Indeed, the State Department’s 2008 Human Rights Report on China, published on February 25 of this year, describes China's population control program as sharply coercive.
"The government continued its coercive birth limitation policy, in some cases resulting in forced abortion or forced sterilization," said the State Department.
"Those who violated the child limit policy by having an unapproved child or helping another do so faced disciplinary measures such as social compensation fees, job loss or demotion, loss of promotion opportunity, expulsion from the party (membership in which was an unofficial requirement for certain jobs), and other administrative punishments, including in some cases the destruction of private property," said the State Department. "In the case of families that already had two children, one parent was often pressured to undergo sterilization. The penalties sometimes left women with little practical choice but to undergo abortion or sterilization."
One Chinese woman's case, according to the State Deparment, ended with Chinese officials killing a child who had just been born.
"In March family-planning officials in Henan Province reportedly forcibly detained a 23-year-old unmarried woman who was seven months pregnant," said the State Department. "Officials reportedly tied her to a bed, induced labor, and killed the newborn upon delivery."
According to its annual report, UNFPA spent more than 66 percent of its 2008 Asia budget on “reproductive health."
“(N)o one is saying that the UNFPA office staffer in Sihui County is actually out there doing abortions, but does he know about them? Is he complicit?

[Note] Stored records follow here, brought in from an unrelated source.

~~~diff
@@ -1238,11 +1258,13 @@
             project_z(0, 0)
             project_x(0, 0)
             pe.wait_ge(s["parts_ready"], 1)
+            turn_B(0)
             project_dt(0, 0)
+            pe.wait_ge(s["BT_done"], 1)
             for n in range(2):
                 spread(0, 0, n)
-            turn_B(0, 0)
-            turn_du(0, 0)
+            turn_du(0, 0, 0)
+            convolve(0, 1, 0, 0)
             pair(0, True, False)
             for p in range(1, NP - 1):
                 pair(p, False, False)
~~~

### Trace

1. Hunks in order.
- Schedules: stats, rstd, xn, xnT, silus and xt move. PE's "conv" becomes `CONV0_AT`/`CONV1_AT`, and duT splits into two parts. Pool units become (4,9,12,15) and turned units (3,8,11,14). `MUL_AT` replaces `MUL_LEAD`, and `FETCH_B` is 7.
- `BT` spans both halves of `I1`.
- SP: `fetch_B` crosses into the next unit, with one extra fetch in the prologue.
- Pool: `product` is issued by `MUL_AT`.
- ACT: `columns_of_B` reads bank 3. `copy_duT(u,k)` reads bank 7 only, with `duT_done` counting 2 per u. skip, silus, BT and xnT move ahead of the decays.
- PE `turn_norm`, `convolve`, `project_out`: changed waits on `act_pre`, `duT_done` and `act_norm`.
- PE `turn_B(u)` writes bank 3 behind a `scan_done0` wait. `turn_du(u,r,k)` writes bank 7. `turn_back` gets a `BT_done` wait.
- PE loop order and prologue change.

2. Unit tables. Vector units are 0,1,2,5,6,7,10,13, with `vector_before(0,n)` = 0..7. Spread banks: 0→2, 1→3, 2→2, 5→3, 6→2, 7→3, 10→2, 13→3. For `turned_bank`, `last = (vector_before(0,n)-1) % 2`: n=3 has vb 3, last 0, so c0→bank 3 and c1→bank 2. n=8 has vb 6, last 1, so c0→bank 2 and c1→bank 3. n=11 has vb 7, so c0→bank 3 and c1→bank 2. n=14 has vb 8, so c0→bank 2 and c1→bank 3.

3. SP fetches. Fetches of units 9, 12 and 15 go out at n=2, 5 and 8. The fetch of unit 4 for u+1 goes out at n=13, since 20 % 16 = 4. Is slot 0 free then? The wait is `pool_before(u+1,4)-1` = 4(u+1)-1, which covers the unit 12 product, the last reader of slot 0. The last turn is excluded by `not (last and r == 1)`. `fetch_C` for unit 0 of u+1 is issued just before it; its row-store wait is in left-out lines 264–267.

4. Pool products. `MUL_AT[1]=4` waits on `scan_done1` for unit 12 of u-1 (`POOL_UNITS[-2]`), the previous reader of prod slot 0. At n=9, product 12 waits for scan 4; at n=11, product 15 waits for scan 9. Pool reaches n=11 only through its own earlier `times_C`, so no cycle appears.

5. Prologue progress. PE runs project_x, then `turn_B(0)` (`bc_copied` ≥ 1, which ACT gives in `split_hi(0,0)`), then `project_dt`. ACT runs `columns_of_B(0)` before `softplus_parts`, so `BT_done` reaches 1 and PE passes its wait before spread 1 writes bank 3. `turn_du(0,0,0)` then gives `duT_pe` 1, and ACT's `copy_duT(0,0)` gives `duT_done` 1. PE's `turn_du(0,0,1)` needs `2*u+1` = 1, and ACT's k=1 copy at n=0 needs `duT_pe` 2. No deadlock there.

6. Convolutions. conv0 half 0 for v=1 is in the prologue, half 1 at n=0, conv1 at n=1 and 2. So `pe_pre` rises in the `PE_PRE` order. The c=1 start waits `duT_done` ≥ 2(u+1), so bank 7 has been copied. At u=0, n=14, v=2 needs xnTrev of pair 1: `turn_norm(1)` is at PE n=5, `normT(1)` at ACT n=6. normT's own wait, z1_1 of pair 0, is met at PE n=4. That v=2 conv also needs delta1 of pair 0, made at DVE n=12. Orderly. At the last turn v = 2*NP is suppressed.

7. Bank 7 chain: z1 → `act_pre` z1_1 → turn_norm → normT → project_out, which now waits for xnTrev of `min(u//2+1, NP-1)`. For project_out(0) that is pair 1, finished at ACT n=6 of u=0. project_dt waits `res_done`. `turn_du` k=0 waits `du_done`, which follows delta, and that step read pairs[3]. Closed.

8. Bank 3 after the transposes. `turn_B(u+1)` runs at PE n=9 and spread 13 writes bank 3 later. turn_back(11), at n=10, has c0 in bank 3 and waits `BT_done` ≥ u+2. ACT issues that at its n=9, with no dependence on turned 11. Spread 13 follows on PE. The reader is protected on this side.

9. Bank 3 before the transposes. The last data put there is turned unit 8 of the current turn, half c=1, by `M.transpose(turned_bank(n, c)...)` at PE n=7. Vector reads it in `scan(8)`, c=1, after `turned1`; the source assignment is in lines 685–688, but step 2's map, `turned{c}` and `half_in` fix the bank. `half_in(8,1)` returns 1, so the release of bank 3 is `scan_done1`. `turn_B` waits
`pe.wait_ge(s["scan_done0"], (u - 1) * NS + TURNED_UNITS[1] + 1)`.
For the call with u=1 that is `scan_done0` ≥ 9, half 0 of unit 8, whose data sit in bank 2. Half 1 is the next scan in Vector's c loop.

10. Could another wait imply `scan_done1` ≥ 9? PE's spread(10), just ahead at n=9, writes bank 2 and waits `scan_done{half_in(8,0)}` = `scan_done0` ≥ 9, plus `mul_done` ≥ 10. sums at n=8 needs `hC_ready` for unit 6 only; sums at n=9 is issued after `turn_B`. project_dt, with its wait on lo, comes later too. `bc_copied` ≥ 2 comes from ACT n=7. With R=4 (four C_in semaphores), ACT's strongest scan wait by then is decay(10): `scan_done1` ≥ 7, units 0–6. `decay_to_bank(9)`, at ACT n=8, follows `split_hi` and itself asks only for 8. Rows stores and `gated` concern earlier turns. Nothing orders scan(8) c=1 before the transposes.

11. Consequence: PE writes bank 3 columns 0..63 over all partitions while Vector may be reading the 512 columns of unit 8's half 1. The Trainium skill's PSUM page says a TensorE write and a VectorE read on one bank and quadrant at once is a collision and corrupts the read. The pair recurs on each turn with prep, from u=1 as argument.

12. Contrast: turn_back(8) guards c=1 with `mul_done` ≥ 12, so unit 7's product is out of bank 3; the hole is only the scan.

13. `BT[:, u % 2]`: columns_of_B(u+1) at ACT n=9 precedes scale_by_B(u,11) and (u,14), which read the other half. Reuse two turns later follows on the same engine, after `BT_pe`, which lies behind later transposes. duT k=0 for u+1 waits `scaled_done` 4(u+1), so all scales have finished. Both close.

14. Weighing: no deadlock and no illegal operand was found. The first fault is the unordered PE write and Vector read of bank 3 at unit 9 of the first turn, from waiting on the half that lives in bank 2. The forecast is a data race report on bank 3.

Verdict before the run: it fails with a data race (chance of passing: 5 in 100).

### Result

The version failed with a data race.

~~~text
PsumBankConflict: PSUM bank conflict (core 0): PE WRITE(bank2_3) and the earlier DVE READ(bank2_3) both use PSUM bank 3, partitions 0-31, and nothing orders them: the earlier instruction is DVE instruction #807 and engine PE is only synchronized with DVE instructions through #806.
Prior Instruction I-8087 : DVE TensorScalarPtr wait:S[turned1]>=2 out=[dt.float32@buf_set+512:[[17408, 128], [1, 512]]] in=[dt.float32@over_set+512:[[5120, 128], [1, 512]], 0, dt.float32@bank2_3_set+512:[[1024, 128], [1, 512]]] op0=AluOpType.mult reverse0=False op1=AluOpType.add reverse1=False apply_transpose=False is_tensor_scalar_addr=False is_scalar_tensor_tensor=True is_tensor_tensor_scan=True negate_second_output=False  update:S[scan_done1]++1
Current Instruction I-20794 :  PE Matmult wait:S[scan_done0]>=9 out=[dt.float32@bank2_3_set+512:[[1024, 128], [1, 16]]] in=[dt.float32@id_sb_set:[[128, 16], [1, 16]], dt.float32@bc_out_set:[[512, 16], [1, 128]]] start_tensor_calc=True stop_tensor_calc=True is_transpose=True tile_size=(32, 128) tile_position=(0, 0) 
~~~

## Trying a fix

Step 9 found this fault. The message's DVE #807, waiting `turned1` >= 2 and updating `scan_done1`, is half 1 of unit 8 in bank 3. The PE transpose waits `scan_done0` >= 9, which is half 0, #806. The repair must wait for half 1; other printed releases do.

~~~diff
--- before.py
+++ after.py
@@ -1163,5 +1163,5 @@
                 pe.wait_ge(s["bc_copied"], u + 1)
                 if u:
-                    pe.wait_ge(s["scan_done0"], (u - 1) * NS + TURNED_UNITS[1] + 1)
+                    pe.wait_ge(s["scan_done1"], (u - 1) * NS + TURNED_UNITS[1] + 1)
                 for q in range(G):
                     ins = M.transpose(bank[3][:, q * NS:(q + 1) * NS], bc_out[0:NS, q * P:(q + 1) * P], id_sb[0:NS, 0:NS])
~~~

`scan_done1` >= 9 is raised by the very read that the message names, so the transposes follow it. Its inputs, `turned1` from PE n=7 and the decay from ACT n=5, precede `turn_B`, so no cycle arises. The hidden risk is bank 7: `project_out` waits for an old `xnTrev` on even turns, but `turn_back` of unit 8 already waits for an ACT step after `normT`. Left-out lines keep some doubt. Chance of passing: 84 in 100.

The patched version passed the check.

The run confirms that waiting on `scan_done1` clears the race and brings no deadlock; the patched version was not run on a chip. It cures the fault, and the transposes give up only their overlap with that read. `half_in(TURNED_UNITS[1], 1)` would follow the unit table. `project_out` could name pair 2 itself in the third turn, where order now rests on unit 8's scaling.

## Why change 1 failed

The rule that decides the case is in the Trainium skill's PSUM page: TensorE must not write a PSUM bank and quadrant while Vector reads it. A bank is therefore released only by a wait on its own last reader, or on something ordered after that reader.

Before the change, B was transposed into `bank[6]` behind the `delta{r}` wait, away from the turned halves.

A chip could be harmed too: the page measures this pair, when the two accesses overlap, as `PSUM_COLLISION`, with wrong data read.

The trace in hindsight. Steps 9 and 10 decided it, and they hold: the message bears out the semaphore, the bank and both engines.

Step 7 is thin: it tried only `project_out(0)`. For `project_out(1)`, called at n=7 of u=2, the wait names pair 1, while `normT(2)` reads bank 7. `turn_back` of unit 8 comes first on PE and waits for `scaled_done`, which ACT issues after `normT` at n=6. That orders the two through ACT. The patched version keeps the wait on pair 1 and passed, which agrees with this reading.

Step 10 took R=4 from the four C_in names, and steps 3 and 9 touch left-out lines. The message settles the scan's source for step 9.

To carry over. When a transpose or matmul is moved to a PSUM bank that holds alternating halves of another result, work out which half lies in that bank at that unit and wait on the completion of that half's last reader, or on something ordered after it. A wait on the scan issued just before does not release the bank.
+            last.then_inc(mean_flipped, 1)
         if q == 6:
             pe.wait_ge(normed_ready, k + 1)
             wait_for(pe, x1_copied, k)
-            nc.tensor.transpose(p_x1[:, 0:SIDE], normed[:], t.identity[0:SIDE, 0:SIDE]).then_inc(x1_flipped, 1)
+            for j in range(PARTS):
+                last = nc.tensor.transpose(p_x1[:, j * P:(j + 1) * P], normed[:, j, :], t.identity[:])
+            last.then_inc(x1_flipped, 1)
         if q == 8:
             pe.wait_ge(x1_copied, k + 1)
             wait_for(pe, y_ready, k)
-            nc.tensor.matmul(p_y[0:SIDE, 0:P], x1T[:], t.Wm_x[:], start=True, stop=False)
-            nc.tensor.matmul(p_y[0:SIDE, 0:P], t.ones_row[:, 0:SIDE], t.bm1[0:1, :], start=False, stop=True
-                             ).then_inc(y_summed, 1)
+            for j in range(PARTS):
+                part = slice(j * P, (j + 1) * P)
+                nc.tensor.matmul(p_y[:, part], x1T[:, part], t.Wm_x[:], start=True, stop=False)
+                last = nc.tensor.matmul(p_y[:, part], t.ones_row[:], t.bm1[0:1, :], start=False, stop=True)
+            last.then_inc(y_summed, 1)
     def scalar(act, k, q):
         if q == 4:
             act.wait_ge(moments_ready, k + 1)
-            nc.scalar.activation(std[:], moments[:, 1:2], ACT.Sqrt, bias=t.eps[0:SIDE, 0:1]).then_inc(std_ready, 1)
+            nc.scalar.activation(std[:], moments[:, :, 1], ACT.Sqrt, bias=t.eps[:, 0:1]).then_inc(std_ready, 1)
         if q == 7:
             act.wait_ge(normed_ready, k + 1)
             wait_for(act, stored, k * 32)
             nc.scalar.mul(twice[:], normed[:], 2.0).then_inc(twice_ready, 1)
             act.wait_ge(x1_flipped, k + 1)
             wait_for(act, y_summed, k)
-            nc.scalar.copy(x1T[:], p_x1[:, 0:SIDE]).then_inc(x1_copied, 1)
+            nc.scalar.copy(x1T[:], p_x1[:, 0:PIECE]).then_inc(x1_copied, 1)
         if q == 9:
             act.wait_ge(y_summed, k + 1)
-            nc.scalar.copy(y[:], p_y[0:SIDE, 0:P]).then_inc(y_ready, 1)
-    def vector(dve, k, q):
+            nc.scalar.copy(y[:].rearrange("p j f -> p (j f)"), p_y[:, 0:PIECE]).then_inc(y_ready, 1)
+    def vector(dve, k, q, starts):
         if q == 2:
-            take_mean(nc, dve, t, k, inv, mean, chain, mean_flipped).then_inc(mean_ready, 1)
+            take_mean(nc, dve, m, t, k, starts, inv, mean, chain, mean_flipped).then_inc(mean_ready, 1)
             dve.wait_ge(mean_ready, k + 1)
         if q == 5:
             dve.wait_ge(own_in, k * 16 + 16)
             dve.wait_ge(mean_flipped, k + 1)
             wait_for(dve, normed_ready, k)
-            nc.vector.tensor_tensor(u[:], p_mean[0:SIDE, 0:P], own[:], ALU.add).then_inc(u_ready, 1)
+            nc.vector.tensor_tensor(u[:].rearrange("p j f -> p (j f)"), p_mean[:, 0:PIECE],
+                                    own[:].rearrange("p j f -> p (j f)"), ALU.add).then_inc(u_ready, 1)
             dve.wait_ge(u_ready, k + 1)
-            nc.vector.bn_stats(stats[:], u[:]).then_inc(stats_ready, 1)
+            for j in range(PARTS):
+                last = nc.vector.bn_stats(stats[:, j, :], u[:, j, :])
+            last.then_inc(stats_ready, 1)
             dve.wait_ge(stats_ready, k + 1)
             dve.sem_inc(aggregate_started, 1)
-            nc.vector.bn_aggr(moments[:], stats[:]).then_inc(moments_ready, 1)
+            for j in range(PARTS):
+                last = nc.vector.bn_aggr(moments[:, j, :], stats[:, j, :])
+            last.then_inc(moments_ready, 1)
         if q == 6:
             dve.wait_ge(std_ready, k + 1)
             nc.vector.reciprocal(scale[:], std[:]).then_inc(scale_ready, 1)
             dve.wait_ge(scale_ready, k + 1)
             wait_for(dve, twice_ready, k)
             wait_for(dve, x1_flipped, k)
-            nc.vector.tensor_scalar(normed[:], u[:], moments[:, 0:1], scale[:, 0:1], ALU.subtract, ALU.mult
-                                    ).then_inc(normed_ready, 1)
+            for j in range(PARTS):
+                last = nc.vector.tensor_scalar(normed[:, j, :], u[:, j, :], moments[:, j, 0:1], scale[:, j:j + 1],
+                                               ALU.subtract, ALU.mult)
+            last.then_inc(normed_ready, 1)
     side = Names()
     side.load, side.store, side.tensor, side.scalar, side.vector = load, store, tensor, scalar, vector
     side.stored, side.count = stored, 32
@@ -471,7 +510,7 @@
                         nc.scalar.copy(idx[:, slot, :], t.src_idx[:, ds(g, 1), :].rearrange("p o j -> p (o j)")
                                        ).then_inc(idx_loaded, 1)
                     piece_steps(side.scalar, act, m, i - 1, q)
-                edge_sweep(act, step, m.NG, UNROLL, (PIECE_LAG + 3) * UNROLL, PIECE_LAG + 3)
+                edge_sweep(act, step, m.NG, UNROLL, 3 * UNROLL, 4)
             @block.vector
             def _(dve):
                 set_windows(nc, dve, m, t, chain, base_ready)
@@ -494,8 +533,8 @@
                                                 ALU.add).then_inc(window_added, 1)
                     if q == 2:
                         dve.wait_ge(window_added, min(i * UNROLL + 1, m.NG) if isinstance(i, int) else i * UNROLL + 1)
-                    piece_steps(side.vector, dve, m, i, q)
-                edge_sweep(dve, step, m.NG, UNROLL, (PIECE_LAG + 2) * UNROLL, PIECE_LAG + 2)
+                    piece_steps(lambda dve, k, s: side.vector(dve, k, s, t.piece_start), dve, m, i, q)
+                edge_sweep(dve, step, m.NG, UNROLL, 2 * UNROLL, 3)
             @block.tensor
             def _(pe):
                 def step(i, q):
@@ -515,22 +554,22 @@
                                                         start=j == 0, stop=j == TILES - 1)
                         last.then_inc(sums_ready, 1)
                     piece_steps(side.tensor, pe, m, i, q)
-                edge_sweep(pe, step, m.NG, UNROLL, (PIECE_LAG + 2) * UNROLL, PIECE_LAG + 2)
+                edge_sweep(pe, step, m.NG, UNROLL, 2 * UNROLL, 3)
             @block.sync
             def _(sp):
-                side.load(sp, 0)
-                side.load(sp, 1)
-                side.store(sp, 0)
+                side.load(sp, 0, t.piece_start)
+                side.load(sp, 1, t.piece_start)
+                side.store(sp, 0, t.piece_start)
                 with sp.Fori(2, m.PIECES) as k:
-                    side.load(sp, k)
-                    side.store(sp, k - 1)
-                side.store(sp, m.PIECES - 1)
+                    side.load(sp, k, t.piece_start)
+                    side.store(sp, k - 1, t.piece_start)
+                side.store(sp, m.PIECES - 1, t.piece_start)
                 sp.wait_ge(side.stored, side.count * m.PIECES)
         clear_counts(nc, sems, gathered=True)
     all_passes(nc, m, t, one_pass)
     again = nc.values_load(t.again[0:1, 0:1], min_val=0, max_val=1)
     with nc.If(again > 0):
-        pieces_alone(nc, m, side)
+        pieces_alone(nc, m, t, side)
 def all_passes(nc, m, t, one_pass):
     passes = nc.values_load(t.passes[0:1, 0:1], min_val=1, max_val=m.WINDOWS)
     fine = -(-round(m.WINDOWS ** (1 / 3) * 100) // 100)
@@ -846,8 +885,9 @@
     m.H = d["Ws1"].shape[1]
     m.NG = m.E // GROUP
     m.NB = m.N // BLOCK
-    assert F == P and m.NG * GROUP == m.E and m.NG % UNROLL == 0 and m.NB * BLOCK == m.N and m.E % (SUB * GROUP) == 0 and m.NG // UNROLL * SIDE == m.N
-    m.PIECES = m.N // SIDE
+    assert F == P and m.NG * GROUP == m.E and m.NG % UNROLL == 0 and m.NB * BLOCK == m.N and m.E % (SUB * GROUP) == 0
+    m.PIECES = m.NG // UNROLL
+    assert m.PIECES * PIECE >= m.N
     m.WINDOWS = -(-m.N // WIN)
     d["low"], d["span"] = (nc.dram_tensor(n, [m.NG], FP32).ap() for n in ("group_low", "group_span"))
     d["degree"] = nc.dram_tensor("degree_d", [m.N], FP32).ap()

Does he work with the family planning authorities?” Mosher asked.
“Do they know what the quotas are, the targets? Do they know that women are arrested and (undergo abortions) sometimes in the eighth and ninth months of pregnancy? Of course they know. Are they funding the program? Of course they are.”
Former Secretary of State Colin Powell made similar findings when he sent a fact-finding mission to China in May 2002, saying, UNFPA’s “support of, and involvement in, China's population-planning activities allows the Chinese government to implement more effectively its program of coercive abortion.”
The UNFPA's Craven said: “(W)e are absolutely delighted that the United States has come back as a funding partner and joined the 180 other countries around the world that support (us).”
The $50 million from the omnibus bill makes the United States one of the top UNFPA donors, along with the Netherlands, Norway, and Sweden.